# About this exercise:
Your response should contain every line from the data below that holds the string "proj".

Material provided START

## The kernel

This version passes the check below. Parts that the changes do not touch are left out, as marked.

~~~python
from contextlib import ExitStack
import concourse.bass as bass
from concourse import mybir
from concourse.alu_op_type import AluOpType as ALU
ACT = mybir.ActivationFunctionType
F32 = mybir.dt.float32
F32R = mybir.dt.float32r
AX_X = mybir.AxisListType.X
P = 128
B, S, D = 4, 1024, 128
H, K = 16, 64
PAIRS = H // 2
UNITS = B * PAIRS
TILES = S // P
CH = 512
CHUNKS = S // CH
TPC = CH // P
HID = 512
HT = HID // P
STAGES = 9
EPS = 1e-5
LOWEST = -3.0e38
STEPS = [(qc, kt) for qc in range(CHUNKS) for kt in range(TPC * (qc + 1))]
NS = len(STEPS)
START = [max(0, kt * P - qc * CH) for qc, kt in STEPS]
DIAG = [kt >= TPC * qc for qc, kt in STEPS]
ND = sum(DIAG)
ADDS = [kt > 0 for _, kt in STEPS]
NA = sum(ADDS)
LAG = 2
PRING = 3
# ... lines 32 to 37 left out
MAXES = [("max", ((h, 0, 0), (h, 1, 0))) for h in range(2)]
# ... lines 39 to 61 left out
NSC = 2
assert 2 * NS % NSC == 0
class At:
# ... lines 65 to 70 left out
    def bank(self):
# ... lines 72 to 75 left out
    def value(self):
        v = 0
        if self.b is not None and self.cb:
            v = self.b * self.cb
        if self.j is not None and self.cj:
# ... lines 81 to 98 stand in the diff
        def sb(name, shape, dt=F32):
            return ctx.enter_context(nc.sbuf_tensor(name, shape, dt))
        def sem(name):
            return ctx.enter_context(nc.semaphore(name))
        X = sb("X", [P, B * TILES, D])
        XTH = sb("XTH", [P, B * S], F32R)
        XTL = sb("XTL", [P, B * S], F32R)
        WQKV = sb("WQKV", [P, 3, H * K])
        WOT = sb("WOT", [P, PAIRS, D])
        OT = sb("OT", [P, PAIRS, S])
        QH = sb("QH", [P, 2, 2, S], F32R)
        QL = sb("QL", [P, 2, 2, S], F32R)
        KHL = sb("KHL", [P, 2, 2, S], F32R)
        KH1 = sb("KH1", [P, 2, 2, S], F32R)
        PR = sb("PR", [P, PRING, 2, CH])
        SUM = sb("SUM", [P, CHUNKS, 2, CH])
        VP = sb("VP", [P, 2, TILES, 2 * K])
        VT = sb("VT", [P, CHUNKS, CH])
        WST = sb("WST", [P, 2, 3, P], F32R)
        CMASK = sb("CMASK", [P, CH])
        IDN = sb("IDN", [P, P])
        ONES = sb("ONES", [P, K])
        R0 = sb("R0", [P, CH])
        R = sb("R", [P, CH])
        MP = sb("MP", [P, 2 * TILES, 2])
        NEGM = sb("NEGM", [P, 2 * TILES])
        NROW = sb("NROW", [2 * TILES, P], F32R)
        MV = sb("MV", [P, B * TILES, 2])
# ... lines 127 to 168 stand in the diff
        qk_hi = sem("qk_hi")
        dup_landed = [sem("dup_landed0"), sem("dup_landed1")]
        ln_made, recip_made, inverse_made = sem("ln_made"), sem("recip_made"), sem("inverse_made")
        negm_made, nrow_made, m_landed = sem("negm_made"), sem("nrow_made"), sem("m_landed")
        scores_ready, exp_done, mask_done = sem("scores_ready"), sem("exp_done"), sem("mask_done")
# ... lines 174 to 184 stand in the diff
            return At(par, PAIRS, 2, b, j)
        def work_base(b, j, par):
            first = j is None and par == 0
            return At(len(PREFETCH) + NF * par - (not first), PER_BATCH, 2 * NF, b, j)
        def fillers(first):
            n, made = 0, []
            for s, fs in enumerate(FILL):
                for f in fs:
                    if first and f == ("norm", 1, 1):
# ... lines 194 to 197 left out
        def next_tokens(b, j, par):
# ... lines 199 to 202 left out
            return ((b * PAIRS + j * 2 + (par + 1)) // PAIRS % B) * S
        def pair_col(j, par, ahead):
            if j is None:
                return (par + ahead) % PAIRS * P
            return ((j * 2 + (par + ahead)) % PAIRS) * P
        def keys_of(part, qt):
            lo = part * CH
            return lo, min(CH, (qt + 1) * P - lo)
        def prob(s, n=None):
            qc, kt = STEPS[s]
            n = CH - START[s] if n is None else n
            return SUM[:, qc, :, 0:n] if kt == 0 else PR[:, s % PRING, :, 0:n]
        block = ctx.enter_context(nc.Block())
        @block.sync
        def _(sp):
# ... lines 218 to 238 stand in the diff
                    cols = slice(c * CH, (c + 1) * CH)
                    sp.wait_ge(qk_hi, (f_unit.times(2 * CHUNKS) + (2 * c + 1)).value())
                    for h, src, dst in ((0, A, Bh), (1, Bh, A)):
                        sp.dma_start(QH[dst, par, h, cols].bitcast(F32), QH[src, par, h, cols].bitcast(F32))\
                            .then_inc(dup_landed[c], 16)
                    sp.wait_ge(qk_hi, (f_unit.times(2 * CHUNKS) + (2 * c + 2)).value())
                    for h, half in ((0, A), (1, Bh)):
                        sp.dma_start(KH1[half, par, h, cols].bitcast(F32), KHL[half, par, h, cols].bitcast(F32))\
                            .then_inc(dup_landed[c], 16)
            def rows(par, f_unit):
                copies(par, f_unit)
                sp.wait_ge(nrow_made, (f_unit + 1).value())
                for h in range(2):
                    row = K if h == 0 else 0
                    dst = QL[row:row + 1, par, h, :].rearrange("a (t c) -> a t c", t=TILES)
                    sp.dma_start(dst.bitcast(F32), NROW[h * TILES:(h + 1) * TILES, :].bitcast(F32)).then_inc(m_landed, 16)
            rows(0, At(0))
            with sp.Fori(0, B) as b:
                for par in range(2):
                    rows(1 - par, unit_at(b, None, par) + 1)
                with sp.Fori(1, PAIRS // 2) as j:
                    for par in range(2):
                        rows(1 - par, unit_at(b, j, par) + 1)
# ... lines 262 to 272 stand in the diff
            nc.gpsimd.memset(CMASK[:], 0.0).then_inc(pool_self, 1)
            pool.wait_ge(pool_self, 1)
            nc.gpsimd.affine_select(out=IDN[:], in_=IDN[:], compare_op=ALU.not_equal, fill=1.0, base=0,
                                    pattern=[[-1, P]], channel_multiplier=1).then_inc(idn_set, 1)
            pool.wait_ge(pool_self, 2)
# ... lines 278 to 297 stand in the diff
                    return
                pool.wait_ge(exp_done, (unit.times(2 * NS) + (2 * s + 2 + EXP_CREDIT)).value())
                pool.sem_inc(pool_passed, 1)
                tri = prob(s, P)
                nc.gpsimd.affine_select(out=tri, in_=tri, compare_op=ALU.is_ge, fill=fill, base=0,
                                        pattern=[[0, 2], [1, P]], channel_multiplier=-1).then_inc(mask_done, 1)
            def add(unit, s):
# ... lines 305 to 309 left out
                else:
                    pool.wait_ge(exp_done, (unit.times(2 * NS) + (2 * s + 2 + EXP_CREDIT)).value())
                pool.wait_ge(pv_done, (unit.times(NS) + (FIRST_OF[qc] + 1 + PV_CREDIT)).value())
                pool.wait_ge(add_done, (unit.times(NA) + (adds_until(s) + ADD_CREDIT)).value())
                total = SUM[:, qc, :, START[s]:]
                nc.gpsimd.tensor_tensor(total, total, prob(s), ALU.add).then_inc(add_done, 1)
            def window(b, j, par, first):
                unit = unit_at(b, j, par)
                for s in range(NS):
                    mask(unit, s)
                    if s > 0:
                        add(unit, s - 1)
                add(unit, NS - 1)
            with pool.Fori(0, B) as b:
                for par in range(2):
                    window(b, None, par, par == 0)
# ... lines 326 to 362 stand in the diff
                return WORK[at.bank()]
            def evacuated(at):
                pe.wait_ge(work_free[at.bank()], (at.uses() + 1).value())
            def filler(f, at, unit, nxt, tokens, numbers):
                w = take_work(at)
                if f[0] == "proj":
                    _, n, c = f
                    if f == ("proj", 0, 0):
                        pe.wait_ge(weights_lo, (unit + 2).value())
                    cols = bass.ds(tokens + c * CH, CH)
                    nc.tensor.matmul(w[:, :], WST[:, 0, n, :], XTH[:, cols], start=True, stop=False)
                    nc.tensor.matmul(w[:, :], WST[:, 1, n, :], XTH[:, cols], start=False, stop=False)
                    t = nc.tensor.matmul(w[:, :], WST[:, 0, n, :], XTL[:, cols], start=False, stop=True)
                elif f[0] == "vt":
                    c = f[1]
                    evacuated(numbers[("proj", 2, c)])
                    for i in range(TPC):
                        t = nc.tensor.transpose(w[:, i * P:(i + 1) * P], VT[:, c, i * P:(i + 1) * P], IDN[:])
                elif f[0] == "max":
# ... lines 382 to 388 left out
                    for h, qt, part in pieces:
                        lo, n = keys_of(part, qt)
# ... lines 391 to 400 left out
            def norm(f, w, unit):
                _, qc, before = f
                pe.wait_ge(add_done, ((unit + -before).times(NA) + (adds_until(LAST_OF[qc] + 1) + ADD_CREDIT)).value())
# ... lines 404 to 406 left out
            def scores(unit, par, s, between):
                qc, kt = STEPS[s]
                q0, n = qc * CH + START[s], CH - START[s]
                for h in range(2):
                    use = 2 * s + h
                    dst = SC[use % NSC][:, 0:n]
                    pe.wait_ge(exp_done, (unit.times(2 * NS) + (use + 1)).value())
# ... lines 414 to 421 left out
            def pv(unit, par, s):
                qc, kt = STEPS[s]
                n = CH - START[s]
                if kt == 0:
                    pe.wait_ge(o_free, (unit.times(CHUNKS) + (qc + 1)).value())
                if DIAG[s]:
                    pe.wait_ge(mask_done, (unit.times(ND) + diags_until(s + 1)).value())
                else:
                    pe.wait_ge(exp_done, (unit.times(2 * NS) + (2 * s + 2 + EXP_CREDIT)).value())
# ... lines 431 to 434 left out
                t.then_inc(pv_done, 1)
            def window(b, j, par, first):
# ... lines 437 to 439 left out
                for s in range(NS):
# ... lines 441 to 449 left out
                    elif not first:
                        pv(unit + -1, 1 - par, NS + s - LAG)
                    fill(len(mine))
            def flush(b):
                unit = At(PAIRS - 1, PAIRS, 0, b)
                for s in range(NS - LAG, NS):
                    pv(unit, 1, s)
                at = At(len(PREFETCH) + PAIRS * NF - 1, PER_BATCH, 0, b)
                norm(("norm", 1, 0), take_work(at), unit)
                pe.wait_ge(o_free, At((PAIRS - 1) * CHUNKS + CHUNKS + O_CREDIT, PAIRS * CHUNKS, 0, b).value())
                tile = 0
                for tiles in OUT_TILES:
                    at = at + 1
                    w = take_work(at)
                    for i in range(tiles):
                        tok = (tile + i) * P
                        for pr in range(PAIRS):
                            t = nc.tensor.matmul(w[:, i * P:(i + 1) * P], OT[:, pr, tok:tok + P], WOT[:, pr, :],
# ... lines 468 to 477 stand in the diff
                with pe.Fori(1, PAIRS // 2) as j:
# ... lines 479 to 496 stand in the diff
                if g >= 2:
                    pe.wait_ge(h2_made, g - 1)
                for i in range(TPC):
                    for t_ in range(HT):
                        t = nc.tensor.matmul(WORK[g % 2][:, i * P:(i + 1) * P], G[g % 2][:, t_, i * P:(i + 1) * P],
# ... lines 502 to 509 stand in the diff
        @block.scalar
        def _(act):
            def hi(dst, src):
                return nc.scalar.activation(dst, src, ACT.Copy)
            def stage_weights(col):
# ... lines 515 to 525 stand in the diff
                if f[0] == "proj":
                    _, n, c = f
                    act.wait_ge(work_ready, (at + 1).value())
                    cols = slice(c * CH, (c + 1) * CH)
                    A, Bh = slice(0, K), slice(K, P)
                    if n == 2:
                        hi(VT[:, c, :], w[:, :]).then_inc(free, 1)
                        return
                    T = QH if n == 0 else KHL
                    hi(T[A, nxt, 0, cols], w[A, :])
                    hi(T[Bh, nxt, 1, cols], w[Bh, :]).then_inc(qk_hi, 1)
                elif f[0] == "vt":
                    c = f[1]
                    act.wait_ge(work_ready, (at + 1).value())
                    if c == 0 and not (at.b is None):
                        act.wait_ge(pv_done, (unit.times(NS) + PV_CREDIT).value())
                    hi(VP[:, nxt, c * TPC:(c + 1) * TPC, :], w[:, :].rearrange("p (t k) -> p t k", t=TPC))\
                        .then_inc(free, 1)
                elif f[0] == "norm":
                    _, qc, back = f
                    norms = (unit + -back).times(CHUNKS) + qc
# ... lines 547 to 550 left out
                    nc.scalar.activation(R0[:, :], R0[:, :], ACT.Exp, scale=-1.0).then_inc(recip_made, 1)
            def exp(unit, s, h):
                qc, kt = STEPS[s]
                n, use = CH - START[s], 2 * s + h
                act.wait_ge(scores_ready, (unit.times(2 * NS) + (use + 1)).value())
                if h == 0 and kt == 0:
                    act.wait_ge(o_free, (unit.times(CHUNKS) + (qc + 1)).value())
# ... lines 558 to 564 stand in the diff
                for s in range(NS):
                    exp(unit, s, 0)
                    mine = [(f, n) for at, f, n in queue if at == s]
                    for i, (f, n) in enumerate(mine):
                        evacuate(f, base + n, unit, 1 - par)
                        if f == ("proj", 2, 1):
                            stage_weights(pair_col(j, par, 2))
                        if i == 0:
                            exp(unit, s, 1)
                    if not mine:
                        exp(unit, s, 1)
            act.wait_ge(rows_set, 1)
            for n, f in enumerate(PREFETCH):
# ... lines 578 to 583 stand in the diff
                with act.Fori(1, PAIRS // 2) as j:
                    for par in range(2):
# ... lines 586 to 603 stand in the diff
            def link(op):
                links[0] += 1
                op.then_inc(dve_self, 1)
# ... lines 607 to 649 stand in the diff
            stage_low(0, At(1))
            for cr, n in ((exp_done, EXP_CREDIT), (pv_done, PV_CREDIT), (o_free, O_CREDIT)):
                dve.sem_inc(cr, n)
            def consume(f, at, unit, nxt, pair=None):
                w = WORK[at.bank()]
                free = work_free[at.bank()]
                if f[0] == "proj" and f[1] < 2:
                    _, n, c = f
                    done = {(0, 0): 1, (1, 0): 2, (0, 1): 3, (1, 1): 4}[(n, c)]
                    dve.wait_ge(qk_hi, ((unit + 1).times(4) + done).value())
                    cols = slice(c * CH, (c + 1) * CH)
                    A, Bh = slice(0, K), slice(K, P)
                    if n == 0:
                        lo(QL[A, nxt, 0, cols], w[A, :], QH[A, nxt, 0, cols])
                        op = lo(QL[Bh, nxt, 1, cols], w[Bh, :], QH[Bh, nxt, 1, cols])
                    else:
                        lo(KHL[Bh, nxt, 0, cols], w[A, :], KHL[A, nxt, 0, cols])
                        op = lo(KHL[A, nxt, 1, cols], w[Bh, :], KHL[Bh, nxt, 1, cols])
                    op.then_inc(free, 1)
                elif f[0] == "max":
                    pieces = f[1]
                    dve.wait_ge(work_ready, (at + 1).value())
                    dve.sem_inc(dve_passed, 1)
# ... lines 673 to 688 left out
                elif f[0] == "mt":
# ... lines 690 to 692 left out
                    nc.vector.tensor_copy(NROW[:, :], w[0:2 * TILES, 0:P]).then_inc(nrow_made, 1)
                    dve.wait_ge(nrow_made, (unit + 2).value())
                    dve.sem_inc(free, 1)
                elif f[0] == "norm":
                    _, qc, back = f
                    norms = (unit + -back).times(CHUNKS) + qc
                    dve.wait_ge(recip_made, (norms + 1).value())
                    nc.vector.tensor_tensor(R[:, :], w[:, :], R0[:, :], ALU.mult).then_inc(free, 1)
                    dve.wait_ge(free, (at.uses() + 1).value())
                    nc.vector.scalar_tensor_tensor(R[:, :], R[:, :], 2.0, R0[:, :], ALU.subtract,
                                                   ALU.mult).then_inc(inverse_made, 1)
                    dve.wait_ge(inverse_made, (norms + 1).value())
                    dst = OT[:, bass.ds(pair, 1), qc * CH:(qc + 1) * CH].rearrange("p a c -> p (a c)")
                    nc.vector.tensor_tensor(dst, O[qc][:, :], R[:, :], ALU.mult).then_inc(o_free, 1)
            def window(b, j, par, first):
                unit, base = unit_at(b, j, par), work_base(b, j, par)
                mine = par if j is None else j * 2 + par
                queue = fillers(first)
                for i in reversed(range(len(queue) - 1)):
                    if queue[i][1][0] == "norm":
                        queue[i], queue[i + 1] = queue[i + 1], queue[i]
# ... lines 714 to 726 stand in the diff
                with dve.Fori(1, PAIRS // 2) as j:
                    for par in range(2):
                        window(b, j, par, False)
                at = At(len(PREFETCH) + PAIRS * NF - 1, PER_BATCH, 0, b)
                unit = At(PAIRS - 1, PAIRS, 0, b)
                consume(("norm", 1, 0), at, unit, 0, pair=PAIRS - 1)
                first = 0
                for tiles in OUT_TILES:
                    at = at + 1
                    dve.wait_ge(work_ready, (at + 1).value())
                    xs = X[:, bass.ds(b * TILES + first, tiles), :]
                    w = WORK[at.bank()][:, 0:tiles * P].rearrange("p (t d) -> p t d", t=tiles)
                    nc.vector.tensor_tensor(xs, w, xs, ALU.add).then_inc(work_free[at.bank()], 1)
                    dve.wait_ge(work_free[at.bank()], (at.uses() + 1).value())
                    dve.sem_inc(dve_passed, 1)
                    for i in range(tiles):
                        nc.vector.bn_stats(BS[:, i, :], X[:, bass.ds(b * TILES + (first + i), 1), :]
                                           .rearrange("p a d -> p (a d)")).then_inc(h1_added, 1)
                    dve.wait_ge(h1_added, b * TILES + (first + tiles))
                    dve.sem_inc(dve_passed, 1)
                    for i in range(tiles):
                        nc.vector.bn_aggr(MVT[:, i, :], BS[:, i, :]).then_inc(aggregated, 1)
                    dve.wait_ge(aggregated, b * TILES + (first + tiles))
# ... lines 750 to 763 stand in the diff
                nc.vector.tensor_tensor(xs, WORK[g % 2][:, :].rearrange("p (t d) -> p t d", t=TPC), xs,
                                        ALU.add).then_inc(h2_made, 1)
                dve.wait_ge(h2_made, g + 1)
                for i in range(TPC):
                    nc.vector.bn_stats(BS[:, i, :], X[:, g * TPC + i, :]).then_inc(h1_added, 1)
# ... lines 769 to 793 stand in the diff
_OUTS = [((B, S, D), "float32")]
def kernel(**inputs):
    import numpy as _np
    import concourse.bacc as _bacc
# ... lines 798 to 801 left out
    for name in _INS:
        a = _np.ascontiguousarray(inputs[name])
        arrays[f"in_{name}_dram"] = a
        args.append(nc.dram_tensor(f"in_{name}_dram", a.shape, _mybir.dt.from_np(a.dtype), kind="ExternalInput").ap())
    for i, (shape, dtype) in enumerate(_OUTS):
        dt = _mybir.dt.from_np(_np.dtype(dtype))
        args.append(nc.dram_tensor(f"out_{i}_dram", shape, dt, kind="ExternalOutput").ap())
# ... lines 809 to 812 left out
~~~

Material provided END

# Result below:
                if f[0] == "proj":
                    if f == ("proj", 0, 0):
                    evacuated(numbers[("proj", 2, c)])
                if f[0] == "proj":
                        if f == ("proj", 2, 1):
                if f[0] == "proj" and f[1] < 2:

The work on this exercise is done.